We further investigated the consistency of metagenome prediction tools and metagenome sequencing by examining how many genes were missed or incorrectly detected by metagenome prediction tools. For some datasets, such as the Human_KW dataset, metagenome prediction tools failed to predict many genes that were detected by metagenome sequencing (Table S2). For other datasets, such as the soil datasets, many genes predicted were not detected in metagenome sequencing and there were also many genes seen in metagenome sequencing but not in metagenome prediction tools (Table S2). For the chicken dataset with an average metagenome sequencing depth of 31 million reads/sample and the gorilla dataset of 27 million reads/sample, 39.5% and 36.9% of predicted genes could not be detected by metagenome sequencing. In addition, the metagenome sequencing of the Human_KW dataset with an average sequencing depth of 10 million reads/sample detected 13,880 genes and metagenome prediction tools missed 59.1% of them.
Metagenome prediction tools performs differently for different functional categories
We next investigated the discrepancy between metagenome prediction tools and metagenome sequencing for inference in different functional categories (Fig. 5, Fig.

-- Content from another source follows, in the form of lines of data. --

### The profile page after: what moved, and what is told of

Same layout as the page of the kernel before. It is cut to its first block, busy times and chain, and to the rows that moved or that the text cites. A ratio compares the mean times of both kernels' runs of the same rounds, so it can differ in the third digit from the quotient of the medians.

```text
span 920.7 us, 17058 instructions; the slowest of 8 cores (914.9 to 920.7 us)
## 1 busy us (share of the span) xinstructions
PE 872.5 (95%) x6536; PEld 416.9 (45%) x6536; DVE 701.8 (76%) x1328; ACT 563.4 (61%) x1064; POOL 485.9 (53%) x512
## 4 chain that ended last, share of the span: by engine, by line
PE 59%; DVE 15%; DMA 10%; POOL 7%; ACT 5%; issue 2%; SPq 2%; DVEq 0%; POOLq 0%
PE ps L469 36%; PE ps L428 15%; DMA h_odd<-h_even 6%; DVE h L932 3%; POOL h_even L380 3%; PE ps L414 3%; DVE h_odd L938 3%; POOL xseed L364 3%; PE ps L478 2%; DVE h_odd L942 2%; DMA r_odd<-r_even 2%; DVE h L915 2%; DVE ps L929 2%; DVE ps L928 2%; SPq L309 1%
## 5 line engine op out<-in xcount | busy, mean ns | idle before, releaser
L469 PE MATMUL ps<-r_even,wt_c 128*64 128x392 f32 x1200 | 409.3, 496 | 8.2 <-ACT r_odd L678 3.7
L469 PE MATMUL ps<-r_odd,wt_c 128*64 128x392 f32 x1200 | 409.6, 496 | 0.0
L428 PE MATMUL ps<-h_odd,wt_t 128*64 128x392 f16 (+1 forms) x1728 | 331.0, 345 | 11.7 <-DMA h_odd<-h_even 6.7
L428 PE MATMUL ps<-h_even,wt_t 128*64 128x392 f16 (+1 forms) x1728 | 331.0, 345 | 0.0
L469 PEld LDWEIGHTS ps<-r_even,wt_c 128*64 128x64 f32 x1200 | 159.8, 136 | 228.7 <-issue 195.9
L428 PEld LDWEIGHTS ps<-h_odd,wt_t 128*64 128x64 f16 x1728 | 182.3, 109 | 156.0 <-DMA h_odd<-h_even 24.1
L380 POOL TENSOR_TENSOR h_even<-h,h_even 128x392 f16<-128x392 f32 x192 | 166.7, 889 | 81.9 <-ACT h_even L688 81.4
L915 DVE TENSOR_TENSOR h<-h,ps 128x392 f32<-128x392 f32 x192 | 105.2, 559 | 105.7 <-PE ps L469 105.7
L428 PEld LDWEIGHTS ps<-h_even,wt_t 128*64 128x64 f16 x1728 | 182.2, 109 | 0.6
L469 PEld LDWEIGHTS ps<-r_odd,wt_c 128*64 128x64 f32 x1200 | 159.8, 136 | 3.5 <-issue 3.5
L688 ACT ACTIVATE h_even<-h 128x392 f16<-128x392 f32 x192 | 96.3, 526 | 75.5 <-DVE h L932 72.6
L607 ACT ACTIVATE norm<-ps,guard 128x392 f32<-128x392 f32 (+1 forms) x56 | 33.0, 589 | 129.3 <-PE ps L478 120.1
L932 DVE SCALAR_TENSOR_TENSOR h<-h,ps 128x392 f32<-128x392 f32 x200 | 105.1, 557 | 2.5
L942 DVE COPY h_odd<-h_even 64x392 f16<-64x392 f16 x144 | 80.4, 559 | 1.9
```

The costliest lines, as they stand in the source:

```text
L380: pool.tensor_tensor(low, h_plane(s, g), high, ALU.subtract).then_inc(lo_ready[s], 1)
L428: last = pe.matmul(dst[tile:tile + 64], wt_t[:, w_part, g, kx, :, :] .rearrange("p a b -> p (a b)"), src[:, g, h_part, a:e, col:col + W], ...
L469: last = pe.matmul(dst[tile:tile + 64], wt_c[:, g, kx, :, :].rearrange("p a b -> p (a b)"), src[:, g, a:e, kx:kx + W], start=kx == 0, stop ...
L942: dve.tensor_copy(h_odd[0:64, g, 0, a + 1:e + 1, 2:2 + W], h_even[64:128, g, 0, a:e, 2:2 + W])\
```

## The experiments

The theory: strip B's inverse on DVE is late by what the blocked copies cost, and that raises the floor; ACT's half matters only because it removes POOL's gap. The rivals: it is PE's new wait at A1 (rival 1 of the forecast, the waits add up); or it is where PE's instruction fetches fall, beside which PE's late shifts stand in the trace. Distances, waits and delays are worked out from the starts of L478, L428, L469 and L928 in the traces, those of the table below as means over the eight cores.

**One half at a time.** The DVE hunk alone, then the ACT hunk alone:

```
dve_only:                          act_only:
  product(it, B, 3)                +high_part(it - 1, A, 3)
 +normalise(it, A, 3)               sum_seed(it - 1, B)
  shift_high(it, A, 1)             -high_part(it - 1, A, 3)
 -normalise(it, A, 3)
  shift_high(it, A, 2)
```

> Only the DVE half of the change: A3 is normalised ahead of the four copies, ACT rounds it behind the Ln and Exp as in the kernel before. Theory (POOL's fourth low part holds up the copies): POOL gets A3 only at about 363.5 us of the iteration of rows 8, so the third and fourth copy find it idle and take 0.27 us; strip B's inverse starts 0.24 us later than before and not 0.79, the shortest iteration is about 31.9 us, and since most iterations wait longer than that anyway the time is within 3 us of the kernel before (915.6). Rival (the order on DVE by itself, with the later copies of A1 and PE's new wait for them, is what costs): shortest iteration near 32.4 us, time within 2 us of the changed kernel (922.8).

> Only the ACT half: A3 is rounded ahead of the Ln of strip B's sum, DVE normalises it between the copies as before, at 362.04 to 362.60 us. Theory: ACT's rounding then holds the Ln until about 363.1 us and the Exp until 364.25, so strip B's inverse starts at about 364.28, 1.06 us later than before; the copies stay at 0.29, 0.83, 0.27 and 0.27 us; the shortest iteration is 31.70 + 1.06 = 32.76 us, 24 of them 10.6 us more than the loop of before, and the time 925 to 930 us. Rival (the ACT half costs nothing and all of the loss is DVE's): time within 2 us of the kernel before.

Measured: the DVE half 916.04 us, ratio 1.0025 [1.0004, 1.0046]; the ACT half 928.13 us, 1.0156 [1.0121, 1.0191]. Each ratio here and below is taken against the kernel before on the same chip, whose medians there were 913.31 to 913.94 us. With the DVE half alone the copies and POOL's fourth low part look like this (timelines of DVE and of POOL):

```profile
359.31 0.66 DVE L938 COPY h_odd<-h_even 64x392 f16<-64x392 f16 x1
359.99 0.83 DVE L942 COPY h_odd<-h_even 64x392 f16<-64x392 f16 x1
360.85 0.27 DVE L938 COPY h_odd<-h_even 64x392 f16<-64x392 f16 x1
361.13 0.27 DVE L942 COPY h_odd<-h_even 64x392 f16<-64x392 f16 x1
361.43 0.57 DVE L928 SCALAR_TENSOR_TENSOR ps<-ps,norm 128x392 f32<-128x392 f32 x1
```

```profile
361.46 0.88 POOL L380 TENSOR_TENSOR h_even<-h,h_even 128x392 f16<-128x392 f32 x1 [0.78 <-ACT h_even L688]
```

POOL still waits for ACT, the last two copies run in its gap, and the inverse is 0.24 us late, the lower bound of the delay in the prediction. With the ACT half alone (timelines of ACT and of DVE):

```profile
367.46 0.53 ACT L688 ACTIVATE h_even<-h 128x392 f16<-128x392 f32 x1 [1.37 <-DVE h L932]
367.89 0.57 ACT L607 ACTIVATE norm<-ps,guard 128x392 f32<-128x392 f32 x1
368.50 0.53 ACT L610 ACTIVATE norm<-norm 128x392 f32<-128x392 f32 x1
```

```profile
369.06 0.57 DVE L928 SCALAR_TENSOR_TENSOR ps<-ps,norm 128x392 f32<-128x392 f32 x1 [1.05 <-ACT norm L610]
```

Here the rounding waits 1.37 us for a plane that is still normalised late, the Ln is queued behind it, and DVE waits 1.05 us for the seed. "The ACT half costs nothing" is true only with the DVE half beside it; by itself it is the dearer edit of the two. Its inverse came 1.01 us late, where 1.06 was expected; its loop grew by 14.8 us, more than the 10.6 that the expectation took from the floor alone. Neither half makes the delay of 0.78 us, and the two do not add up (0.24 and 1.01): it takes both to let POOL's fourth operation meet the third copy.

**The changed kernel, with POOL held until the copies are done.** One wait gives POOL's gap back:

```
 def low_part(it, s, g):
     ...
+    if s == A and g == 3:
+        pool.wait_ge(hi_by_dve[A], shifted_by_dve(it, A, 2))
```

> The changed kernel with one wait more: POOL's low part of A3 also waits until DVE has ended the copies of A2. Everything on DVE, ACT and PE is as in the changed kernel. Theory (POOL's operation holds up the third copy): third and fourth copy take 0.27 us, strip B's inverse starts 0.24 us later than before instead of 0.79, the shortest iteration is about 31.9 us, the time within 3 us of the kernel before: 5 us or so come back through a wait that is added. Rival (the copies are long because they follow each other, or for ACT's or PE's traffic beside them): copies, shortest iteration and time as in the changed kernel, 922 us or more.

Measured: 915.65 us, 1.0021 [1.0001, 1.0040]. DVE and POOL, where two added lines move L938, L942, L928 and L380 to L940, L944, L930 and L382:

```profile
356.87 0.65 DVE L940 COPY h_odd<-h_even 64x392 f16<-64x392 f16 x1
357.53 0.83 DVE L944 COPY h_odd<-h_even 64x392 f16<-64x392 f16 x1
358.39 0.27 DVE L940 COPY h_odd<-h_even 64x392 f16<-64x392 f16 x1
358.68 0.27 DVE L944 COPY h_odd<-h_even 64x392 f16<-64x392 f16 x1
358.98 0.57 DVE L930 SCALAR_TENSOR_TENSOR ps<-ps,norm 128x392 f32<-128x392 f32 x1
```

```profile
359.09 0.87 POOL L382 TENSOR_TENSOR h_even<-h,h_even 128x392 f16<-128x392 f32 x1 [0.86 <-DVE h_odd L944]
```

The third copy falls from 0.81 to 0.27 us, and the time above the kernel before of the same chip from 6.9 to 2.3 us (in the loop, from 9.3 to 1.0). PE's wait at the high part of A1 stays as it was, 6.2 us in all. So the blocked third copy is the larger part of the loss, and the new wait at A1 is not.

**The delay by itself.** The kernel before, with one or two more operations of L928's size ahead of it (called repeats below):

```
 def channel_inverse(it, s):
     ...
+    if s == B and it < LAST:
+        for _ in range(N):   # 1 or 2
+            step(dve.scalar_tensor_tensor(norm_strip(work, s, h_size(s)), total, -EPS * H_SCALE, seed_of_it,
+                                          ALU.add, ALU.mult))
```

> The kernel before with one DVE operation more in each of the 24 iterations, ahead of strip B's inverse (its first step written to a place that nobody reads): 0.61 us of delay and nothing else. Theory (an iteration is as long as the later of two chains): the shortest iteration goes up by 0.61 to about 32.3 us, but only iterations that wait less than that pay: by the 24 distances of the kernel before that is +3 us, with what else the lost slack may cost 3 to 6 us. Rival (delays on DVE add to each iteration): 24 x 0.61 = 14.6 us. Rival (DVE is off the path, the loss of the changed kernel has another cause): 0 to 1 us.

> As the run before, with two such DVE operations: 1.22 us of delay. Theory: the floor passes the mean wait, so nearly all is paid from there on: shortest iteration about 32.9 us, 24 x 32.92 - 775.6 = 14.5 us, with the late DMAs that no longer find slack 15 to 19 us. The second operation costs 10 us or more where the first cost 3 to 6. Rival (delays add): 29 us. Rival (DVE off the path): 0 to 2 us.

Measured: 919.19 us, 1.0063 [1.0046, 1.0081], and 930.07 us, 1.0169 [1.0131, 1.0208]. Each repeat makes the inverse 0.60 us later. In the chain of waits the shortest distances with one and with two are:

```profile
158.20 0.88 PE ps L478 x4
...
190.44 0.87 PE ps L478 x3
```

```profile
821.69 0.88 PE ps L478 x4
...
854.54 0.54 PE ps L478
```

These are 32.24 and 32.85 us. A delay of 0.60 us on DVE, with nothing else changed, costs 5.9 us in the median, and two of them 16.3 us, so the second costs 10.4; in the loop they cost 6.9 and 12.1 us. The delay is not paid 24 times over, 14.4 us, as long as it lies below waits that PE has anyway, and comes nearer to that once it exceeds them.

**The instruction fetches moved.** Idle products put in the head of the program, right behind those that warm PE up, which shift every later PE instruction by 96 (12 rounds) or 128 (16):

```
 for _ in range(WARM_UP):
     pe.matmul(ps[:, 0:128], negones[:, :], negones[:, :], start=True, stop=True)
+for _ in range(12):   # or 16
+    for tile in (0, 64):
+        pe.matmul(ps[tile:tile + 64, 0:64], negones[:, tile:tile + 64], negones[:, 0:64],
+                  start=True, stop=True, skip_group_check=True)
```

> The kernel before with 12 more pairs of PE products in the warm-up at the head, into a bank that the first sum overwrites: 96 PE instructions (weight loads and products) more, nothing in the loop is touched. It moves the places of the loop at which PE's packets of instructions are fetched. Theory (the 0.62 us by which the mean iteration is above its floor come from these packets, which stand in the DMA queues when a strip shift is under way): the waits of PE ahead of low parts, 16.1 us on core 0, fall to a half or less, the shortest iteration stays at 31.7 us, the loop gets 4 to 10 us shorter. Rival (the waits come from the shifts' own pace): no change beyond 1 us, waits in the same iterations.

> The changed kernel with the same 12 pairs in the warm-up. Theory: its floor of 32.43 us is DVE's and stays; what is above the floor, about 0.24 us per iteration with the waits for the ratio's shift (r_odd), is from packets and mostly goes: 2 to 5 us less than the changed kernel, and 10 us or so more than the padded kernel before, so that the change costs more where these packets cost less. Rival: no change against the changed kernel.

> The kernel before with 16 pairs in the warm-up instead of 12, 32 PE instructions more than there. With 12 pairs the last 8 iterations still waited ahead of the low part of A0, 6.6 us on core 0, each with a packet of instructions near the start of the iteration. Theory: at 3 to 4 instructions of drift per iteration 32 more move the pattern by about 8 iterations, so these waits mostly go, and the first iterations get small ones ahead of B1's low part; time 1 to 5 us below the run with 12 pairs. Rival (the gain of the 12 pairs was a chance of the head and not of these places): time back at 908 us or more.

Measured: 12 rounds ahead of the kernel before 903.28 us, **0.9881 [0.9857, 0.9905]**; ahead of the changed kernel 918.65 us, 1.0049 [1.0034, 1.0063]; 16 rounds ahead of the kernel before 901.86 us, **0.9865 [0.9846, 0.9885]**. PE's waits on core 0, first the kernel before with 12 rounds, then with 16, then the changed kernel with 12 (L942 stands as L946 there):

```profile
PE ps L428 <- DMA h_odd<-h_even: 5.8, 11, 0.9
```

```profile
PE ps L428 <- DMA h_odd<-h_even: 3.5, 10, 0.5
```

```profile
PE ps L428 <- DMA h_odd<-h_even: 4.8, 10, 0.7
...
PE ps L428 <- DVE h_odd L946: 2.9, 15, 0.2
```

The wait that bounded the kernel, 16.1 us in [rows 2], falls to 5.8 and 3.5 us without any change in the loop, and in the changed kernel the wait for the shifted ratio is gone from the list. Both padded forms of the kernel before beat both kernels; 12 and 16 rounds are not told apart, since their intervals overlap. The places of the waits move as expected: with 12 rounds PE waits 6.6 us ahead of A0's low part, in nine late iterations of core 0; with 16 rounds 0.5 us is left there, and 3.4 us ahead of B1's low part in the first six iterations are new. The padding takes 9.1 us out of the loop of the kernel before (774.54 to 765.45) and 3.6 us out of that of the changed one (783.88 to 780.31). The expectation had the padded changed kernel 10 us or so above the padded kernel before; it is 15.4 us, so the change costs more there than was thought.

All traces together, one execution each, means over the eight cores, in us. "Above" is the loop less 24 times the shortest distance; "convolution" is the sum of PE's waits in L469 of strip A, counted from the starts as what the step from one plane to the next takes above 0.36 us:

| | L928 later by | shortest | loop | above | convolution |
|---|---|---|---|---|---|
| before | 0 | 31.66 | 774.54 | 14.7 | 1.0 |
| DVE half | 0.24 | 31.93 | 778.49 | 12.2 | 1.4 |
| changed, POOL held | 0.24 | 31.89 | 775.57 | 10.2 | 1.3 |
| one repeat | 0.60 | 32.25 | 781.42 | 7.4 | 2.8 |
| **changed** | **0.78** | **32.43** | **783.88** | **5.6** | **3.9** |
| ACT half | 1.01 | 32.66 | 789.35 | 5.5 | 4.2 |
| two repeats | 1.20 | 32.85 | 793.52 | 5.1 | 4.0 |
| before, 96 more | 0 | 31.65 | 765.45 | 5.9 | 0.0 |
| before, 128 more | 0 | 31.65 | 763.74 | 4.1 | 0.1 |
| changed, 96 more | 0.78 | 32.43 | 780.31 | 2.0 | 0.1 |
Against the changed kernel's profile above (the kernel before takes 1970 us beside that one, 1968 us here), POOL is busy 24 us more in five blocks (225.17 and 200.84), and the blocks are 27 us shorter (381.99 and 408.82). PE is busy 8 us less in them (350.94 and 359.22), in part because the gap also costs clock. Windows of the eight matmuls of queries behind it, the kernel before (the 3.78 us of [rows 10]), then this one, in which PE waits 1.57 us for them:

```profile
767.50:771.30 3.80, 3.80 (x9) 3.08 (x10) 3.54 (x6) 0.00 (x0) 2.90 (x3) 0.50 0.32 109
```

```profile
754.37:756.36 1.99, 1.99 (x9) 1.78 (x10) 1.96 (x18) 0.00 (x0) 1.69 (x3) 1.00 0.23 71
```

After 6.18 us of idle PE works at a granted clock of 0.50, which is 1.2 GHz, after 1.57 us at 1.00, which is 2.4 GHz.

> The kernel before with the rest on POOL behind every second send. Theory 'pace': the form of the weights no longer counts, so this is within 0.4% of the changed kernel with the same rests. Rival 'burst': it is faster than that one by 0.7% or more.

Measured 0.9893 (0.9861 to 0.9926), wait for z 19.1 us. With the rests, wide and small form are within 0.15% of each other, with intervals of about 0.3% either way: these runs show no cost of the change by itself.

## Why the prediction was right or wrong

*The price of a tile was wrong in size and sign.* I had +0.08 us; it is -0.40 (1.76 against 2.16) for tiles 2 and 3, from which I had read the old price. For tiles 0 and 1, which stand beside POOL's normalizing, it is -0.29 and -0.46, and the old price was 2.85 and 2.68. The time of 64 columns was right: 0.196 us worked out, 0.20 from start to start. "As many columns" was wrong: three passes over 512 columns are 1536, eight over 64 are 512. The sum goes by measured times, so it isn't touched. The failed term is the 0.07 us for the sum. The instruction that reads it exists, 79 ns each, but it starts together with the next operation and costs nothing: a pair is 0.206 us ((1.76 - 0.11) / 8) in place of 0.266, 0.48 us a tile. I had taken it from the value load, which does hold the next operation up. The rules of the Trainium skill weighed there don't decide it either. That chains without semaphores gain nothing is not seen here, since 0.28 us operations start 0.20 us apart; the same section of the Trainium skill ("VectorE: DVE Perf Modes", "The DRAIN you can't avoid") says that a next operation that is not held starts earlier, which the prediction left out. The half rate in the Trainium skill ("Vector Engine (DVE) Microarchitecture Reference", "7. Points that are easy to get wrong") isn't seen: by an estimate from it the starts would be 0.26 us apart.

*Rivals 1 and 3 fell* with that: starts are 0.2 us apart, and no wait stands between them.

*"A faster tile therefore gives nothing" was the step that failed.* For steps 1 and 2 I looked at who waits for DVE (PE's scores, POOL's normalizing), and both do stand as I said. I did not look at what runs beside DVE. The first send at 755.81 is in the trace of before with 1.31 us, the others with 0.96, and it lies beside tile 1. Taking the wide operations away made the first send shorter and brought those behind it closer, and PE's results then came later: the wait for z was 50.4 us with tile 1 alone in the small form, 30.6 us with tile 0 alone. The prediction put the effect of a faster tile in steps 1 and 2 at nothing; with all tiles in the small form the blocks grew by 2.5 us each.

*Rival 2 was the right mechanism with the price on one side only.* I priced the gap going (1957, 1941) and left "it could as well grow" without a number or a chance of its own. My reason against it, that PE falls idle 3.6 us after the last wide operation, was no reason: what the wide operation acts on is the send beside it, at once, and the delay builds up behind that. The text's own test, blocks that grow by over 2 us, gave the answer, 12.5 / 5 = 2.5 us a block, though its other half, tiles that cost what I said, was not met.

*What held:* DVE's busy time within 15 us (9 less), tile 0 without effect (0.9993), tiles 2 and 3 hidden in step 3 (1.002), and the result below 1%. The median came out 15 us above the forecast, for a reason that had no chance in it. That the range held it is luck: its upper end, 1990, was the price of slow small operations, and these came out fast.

S2-4). When comparing the inference from metagenome prediction tools to inference from metagenome sequencing, some functional categories performed better than others in the human gut samples, including those related with genetic information processing such as Replication and repair, Translation, Folding, sorting and degradation, and metabolism related functions including Glycan biosynthesis and metabolism, Nucleotide metabolism and Amino acid metabolism. Some functional categories performed less well, including Biosynthesis of other secondary metabolites, Xenobiotics biodegradation and metabolism, and functions related with Environmental information processing and Signaling and cellular processes, such as Signal transduction, Membrane transport and cell growth and death. For the genes only detected by one method, most of the genes missed by metagenome prediction tools belong to Signal transduction, Signaling molecules and interaction, and functions related with Genetic information processing, while metabolism-related functions were more likely to be predicted (Fig. S3 and Table S3c). Among the genes predicted by metagenome prediction tools but not detected by metagenome sequencing, most of them belong to Signaling molecules and interaction, Metabolism of terpenoids and polyketides and Xenobiotics biodegradation and metabolism (Fig. S4 and Table S3d).